Lines in the records below that contain the word "split" must each be copied.

◆ RECORDS FOR THE TASK:

────────

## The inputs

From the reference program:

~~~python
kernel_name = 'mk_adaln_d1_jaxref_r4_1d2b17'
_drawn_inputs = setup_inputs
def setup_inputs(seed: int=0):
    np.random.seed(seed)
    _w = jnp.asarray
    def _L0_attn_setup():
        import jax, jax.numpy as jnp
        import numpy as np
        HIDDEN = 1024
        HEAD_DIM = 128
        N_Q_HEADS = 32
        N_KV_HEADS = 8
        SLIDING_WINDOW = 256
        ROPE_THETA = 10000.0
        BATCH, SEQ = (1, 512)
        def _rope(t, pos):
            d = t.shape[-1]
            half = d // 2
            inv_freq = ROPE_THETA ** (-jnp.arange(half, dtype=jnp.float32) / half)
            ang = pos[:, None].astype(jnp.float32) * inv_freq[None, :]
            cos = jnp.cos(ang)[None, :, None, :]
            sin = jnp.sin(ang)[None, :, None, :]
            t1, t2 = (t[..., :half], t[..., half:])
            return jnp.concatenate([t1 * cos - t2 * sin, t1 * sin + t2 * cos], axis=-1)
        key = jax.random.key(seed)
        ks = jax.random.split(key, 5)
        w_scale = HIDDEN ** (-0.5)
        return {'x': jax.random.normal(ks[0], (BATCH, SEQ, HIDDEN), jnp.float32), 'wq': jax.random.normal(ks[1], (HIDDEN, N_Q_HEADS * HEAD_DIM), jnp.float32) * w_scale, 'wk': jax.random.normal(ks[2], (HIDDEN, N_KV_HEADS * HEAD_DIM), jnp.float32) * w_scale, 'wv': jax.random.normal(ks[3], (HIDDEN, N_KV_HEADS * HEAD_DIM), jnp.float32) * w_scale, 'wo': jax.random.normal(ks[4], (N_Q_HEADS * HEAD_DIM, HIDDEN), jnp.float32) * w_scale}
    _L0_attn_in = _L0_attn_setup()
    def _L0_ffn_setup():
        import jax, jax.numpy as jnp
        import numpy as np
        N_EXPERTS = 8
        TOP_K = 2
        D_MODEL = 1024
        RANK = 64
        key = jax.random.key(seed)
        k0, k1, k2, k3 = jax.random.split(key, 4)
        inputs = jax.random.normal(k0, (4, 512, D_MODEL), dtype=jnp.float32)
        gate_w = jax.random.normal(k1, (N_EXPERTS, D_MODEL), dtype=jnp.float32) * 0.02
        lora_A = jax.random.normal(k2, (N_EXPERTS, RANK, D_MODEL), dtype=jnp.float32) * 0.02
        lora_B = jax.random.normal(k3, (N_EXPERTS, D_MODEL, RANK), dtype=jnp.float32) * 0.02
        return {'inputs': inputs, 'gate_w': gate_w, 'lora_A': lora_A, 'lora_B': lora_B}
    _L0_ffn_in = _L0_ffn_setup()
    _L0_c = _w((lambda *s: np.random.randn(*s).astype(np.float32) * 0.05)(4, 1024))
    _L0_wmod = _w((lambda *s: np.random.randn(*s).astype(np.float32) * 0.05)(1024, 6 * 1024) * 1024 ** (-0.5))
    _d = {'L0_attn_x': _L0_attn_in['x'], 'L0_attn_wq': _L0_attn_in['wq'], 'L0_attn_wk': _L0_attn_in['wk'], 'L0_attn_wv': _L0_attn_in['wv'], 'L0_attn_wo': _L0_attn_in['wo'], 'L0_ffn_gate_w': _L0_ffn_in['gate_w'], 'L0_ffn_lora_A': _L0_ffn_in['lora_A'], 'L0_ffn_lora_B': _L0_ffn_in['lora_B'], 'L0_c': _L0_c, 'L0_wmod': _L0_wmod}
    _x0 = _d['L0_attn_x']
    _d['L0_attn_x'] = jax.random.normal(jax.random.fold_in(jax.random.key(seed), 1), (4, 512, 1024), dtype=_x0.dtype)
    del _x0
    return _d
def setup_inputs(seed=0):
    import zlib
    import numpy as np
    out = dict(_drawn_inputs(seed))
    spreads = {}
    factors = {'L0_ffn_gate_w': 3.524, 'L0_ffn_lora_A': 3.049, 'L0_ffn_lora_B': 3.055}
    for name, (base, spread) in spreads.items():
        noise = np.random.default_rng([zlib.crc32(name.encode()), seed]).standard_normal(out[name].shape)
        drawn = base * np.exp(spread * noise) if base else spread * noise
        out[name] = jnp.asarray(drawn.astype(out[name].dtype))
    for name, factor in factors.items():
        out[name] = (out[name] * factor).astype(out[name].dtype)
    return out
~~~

────────

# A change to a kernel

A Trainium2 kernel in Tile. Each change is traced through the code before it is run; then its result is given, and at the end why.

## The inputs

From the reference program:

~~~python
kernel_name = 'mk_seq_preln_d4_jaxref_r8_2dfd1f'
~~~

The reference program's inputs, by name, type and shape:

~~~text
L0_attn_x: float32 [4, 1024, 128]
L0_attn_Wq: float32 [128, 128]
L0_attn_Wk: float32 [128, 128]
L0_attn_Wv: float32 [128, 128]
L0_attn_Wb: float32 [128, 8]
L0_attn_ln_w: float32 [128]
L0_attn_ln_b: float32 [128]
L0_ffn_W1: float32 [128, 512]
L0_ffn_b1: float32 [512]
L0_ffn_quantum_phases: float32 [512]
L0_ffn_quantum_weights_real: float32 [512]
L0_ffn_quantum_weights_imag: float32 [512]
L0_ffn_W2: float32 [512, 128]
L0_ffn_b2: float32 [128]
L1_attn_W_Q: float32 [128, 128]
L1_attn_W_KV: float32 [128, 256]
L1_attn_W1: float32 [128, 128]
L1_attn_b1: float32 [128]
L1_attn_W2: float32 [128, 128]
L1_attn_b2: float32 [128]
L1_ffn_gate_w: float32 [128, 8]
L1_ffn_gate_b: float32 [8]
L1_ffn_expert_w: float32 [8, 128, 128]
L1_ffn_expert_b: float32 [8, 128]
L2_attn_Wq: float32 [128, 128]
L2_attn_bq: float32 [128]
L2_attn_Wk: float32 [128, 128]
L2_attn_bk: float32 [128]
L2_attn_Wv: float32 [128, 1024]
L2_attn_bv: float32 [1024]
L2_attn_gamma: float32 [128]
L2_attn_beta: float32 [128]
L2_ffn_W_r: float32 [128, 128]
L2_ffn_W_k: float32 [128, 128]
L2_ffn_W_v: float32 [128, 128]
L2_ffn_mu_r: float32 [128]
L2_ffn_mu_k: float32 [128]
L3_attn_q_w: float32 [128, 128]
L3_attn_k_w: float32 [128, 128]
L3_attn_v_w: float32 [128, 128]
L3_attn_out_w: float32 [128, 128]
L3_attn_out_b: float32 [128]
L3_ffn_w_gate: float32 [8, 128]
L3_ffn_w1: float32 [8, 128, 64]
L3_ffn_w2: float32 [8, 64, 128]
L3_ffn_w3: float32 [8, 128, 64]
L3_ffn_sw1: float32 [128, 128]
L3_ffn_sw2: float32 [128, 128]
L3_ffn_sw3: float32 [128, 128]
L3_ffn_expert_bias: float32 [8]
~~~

────────

◆ EXERCISE SOLUTION:
        ks = jax.random.split(key, 5)
        k0, k1, k2, k3 = jax.random.split(key, 4)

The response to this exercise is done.